Defenseman John Moore is a nice piece to add to the puzzle, but the Bruins had one of their left-side defenders put up 59 points (the most by any Boston defenseman since Ray Bourque put up 82 in 1995-96) in Torey Krug, and the player behind Krug on the Boston depth chart (Matt Grzelcyk) was part of a pairing that had the eighth-best even-strength goal differential among all NHL pairings last season. Despite the fact that they signed him to a five-year deal, I don’t think Moore should be considered a lock to bump someone out.

In net, Jaroslav Halak may be an upgrade over Anton Khudobin, but it will absolutely be tougher to get something better than what Khudobin gave the Bruins under Bruce Cassidy (22-7-7 record with a .915 save percentage). And at the bottom of their roster, the B’s replaced Riley Nash and Tim Schaller with Joakim Nordstrom and Chris Wagner. Consider me shocked if Nordstrom and Wagner combine to score as many goals as either Nash (15) or Schaller (12) did last year.

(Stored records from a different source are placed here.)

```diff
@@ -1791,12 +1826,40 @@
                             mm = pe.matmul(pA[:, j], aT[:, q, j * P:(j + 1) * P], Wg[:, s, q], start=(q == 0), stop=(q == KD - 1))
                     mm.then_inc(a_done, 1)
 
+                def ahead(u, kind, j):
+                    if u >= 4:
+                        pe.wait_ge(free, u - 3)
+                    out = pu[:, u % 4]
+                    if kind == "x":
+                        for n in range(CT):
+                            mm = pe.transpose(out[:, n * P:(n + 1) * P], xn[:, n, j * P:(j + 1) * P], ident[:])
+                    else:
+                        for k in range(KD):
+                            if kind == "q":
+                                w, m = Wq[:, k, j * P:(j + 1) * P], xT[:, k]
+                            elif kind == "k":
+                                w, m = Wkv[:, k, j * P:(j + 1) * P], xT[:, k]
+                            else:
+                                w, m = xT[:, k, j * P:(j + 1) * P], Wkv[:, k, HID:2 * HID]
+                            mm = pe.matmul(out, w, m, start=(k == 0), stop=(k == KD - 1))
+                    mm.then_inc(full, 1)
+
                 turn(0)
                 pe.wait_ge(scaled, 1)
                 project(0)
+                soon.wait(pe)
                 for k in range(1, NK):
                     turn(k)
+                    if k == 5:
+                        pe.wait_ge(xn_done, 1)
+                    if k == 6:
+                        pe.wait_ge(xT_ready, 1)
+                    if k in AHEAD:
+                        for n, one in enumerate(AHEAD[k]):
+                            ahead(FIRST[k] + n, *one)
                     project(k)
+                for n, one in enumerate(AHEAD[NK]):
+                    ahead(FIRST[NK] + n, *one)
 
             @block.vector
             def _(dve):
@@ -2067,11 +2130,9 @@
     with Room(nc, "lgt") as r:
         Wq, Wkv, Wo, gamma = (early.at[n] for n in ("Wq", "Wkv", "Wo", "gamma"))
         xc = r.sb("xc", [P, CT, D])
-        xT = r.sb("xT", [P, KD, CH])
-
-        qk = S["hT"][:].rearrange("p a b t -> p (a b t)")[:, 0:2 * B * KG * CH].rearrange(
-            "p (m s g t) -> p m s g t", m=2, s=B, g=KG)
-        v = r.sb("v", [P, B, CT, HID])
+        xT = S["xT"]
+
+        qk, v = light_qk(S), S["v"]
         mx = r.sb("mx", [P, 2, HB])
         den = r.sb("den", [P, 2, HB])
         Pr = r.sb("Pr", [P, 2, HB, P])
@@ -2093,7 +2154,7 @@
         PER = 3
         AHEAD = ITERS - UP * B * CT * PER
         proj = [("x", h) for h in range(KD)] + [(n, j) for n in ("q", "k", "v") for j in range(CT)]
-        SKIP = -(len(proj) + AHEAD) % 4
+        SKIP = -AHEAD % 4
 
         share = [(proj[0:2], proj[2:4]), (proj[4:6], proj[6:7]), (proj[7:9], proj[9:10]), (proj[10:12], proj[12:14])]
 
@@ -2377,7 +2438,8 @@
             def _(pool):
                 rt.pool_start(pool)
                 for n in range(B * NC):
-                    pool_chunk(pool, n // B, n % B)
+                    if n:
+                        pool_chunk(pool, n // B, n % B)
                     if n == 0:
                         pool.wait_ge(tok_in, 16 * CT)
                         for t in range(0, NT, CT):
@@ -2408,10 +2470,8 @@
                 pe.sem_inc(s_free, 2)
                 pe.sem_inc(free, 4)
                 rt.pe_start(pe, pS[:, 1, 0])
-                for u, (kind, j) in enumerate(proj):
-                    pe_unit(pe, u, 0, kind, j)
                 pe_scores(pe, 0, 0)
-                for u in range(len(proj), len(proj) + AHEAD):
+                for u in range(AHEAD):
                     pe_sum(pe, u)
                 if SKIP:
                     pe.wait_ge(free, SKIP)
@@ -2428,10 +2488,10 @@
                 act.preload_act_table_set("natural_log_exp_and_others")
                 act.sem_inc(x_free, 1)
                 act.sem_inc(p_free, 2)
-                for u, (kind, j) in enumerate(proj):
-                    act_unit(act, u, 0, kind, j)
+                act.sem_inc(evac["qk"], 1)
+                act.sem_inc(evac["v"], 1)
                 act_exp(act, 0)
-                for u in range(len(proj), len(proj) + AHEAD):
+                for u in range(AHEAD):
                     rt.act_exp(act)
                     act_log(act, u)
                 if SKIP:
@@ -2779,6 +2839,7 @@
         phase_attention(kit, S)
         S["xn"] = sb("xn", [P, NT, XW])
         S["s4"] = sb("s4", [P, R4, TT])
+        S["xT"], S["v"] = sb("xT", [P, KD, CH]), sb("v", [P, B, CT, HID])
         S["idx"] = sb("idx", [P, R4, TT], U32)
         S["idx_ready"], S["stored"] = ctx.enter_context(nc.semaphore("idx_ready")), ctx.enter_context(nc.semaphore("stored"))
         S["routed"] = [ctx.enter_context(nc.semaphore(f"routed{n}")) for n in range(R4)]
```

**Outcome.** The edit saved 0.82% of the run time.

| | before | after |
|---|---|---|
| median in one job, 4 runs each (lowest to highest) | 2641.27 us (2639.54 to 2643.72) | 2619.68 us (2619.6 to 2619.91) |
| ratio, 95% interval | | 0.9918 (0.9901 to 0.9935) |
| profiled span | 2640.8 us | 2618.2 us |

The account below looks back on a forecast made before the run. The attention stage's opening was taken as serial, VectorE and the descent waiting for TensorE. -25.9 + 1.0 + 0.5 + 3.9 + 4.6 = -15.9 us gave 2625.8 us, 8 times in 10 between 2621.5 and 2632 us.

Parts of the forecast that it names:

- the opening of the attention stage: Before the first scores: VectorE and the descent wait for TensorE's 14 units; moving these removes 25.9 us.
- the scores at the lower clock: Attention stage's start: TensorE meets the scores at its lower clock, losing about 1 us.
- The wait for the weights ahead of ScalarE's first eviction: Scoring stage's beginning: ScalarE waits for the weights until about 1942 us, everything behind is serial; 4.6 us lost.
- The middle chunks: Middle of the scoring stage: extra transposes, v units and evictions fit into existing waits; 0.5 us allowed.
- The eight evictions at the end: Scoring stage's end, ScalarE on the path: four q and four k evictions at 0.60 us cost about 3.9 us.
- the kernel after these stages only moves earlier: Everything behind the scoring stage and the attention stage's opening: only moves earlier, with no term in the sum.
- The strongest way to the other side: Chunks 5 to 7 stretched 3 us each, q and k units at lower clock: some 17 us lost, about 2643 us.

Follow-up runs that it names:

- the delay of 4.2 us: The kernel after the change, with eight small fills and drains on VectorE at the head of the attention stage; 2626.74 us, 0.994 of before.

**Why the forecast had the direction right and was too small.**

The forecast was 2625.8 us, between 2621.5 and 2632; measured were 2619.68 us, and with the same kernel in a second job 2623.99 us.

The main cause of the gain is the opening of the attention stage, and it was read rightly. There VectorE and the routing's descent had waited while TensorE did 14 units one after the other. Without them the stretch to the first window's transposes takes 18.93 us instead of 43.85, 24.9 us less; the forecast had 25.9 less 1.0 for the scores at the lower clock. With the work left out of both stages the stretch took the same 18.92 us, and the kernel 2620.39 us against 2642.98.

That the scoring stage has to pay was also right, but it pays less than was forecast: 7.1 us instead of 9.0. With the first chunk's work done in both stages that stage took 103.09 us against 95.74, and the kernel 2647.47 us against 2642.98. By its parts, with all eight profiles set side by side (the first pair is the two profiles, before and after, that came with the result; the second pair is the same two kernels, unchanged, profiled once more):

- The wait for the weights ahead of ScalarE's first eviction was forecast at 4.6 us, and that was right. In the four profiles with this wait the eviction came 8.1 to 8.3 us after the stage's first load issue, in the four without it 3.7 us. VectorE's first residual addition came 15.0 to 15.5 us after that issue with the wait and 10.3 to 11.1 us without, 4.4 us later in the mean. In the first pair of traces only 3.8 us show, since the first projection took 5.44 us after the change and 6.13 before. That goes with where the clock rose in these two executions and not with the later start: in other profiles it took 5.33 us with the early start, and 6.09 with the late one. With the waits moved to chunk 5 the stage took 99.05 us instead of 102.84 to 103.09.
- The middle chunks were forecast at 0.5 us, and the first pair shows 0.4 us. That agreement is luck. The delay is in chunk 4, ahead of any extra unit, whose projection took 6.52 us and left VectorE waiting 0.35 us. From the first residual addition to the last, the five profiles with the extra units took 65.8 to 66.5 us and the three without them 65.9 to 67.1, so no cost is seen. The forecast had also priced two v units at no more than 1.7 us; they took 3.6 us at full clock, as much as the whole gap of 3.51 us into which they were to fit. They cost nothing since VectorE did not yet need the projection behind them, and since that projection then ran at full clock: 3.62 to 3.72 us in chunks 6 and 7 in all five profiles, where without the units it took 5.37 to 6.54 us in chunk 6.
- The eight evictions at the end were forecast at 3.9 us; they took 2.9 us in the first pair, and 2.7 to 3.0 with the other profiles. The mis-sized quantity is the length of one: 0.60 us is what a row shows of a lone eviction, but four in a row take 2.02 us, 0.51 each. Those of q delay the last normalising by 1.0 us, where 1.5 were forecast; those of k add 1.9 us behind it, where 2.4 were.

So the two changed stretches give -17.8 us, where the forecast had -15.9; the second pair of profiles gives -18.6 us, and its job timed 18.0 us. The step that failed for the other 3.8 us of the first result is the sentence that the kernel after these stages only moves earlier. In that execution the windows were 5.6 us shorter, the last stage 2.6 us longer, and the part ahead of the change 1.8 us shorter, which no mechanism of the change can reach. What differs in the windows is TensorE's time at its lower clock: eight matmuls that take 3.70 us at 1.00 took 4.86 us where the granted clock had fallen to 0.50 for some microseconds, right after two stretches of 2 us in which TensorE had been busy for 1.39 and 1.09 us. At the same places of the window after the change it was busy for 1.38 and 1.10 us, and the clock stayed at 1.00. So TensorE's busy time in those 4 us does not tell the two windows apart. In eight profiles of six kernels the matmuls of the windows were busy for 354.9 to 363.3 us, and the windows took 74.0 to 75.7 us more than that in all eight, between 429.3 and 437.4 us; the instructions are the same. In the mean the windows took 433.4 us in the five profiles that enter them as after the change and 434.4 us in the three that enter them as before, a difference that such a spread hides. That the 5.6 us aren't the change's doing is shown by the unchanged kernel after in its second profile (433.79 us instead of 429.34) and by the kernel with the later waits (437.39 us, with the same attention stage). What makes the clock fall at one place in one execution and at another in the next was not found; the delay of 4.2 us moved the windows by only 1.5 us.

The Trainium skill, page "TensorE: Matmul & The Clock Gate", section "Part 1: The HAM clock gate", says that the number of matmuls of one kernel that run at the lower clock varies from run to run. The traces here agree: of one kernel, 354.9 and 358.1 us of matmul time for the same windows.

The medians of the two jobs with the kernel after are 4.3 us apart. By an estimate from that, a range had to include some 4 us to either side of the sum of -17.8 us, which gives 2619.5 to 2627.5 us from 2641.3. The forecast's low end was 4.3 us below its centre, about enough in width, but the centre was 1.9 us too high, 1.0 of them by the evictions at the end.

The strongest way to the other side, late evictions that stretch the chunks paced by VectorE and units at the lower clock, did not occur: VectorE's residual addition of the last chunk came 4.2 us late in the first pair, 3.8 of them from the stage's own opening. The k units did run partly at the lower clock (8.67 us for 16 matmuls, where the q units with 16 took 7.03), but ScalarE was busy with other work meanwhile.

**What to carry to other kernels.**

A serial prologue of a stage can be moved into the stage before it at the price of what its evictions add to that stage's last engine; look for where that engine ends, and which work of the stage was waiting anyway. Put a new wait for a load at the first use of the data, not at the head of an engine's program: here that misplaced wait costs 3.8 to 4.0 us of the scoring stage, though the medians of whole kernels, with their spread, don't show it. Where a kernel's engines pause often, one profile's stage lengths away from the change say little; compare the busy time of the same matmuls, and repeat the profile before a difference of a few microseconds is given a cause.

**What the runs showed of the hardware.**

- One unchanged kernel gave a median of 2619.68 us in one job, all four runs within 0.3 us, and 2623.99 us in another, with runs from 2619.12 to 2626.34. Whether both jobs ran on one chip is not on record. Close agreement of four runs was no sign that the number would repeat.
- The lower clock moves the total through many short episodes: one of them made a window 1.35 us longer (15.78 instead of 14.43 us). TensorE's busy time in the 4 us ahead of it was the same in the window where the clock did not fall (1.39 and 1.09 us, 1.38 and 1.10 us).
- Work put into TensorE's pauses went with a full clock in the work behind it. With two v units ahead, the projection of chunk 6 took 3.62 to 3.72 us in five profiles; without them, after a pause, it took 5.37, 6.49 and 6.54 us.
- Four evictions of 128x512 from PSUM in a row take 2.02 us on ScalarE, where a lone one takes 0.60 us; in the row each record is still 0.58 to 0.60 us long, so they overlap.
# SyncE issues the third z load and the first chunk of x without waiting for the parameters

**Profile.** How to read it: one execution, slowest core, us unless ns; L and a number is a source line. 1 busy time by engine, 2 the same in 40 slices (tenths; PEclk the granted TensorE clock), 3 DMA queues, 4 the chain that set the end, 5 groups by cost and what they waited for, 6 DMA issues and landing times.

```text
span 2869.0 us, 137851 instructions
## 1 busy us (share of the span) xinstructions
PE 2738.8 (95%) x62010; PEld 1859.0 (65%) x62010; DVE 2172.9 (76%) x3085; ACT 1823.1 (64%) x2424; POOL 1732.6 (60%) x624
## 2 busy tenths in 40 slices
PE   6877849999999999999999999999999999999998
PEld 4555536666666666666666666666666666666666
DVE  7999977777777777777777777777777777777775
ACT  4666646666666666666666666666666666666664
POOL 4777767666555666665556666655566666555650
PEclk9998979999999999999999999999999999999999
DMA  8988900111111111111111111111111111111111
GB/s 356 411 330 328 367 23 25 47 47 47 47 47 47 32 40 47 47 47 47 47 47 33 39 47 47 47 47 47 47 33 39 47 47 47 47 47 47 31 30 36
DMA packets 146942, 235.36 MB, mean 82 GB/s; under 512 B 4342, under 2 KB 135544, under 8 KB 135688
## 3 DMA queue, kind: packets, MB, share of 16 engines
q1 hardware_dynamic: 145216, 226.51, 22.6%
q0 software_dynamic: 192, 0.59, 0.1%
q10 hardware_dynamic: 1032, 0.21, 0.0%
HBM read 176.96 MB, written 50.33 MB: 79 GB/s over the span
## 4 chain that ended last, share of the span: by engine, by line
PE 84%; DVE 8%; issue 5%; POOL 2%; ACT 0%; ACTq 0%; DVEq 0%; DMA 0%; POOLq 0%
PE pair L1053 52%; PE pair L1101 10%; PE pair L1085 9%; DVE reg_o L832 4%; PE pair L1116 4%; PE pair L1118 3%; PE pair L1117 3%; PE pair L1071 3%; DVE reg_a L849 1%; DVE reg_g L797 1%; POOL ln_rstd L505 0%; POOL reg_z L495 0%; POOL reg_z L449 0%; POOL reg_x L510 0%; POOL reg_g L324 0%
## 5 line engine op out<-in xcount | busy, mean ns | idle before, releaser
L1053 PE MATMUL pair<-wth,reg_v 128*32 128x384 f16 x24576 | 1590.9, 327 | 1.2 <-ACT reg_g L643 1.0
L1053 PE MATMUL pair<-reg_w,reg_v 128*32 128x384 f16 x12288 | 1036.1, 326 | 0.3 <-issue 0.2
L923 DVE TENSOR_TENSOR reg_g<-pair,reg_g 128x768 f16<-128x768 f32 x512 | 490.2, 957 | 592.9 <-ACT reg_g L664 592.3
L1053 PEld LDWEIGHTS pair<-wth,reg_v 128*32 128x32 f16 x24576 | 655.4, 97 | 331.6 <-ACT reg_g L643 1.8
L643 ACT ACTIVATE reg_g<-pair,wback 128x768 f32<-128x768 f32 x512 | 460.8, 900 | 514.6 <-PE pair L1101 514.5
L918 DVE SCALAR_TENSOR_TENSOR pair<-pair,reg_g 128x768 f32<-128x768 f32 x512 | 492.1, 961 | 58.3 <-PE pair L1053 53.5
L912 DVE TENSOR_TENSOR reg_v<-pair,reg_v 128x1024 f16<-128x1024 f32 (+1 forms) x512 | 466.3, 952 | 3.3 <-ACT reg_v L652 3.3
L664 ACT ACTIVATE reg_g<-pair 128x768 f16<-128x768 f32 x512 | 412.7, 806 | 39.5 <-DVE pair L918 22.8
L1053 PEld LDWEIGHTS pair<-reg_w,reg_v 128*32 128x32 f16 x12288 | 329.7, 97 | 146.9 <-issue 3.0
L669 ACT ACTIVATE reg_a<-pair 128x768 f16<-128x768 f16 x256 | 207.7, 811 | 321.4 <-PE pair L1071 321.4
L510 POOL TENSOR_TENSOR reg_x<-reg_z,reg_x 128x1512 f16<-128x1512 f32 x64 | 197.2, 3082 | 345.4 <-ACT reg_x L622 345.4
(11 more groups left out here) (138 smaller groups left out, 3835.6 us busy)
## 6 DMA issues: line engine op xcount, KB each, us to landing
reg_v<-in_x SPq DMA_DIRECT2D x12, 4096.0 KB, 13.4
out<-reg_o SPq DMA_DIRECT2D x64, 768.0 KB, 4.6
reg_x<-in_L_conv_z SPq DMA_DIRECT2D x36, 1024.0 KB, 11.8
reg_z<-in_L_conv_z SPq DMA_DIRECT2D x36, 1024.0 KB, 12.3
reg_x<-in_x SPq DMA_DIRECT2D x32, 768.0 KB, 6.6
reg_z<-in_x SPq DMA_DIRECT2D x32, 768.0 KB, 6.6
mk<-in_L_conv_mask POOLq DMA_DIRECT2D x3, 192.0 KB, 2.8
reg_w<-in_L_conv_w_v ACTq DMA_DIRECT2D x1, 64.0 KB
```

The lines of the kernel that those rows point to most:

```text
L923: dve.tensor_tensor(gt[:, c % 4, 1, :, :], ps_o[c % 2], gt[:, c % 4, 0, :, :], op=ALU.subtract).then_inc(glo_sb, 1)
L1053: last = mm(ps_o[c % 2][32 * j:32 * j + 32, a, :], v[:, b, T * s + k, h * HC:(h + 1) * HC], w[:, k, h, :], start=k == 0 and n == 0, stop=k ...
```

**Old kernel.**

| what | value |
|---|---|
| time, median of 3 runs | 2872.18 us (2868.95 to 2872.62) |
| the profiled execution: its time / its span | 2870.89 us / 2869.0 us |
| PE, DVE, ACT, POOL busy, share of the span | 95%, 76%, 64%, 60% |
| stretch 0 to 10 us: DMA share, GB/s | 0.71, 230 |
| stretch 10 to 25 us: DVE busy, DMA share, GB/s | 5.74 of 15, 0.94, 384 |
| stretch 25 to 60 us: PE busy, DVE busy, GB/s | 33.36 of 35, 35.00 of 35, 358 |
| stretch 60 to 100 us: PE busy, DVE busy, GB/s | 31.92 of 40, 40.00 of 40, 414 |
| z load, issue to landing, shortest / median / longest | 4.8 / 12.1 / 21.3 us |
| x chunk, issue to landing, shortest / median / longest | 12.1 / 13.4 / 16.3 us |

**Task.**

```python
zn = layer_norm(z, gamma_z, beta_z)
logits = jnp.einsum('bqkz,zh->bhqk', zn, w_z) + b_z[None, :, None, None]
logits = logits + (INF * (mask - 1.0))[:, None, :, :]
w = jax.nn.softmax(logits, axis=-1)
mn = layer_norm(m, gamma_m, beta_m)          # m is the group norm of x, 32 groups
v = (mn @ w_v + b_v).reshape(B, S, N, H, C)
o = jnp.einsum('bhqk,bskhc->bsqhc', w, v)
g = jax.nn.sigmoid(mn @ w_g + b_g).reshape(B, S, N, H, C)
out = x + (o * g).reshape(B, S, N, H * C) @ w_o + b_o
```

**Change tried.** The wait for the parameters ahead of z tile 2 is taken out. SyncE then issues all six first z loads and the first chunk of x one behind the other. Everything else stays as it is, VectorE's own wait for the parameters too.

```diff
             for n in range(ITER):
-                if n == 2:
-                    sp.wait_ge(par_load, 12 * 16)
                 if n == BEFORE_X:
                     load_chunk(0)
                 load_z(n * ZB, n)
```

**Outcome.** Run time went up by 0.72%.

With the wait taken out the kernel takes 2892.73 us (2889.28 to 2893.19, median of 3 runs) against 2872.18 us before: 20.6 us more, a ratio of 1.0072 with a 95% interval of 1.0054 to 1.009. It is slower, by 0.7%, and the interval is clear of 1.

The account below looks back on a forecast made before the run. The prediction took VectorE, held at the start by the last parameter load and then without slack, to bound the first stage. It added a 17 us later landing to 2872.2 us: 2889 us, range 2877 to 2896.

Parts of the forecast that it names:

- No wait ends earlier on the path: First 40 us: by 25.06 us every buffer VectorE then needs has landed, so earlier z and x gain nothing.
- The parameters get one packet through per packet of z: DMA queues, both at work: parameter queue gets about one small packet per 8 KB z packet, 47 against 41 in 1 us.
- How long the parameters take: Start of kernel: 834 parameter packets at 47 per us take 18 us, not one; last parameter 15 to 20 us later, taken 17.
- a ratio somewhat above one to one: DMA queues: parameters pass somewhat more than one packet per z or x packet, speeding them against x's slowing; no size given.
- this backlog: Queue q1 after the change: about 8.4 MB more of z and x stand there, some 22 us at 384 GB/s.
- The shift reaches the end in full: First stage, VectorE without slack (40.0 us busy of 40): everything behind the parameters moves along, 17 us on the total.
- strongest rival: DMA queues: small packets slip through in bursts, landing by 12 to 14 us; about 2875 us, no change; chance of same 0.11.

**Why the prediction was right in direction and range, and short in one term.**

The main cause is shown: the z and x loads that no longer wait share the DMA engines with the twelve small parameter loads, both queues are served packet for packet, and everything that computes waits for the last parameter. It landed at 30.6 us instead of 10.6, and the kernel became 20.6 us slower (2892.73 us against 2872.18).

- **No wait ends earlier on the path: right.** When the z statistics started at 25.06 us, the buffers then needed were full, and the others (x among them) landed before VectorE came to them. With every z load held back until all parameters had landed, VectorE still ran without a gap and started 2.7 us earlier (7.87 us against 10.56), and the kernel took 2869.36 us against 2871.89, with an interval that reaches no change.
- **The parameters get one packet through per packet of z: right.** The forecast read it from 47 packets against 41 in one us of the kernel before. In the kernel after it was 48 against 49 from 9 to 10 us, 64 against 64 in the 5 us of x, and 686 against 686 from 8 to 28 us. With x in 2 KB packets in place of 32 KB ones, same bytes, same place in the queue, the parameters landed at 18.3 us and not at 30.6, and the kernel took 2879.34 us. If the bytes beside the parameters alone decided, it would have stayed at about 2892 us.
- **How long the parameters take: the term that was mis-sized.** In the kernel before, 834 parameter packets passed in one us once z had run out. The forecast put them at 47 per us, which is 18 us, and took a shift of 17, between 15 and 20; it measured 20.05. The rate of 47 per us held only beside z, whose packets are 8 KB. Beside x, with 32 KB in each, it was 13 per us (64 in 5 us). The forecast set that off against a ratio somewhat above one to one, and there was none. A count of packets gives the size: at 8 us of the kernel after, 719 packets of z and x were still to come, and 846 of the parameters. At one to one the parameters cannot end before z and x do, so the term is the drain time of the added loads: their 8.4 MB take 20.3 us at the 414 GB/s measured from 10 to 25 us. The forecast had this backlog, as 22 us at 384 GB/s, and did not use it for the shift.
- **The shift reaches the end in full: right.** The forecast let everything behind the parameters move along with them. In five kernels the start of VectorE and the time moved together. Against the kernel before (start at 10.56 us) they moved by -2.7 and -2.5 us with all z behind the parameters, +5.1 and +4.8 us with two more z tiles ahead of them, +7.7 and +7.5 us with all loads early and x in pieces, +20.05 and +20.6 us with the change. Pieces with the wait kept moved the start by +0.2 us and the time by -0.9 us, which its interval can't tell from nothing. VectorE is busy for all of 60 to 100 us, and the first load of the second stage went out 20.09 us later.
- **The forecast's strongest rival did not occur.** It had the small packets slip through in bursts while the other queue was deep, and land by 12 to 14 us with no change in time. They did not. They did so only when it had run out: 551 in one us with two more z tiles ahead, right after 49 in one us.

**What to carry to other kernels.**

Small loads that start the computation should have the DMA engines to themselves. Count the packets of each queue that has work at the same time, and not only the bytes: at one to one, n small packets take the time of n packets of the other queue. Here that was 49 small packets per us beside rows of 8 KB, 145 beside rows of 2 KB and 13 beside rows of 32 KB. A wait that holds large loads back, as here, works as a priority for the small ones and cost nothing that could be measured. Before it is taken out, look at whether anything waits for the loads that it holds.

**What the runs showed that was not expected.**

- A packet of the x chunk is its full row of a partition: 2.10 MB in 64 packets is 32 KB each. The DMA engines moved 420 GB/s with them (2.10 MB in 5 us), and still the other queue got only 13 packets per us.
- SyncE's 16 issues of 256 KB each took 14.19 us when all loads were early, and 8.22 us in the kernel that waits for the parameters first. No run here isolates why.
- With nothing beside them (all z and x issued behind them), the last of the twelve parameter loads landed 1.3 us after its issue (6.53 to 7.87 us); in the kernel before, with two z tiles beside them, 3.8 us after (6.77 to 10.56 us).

At the very, very best, the Bruins remained even.

Given the upgrades everybody else of any semblance of importance in the Atlantic seemed to make — the Panthers added Mike Hoffman, the Maple Leafs added John Tavares, and even the Sabres are out here adding players now — and considering the way the Lightning pasted the Bruins in the second round, that’s… not enough.

Which brings us back to Skinner.

And the fact that there’s no doubt that the Bruins should have been in on Skinner.

This is a player that’s scored the 12th-most goals in the National Hockey League over the last three seasons, and did that while playing at least 200 five-on-five minutes with four different forward combinations on his line. He fit their bill as somebody that plays with speed and shoots from all over (only six players have fired more pucks on net over the last three seasons than Skinner), and he fit their bill as a player that could play both the left and right side, which is something they loved about Rick Nash. Listen, you couldn’t even fall over yourself to slap Skinner with the ‘injury prone’ label as a potential red flag, as he’s missed just eight total games over the last four seasons.

The Bruins were also not going to be locked into anything long-term with the 5-foot-11 wing, either, as he was entering the final year of a six-year deal that came with a $5.75 million cap hit.

If the Bruins were as serious as they should be about competing for a Stanley Cup in 2019, Skinner should have been at the top of their list. Especially when you see that he went to the Sabres for less than what the Bruins paid for 23 games of Rick Nash.

Perhaps it’s not as black and white. Perhaps, perhaps, perhaps.

Hurricanes general manager Don Waddell subtly acknowledged that it was difficult to move Skinner, who possesses a full no-movement clause, and that they had talked to every other NHL teams before they were able to strike a deal with the Sabres. One of the things Waddell liked about the second-round pick from the Sabres was the likelihood that it would be an extremely high second-round pick, at least based on the Sabres’ recent results (they’ve finished in last place in an eight-team Atlantic Division in four of the last five seasons).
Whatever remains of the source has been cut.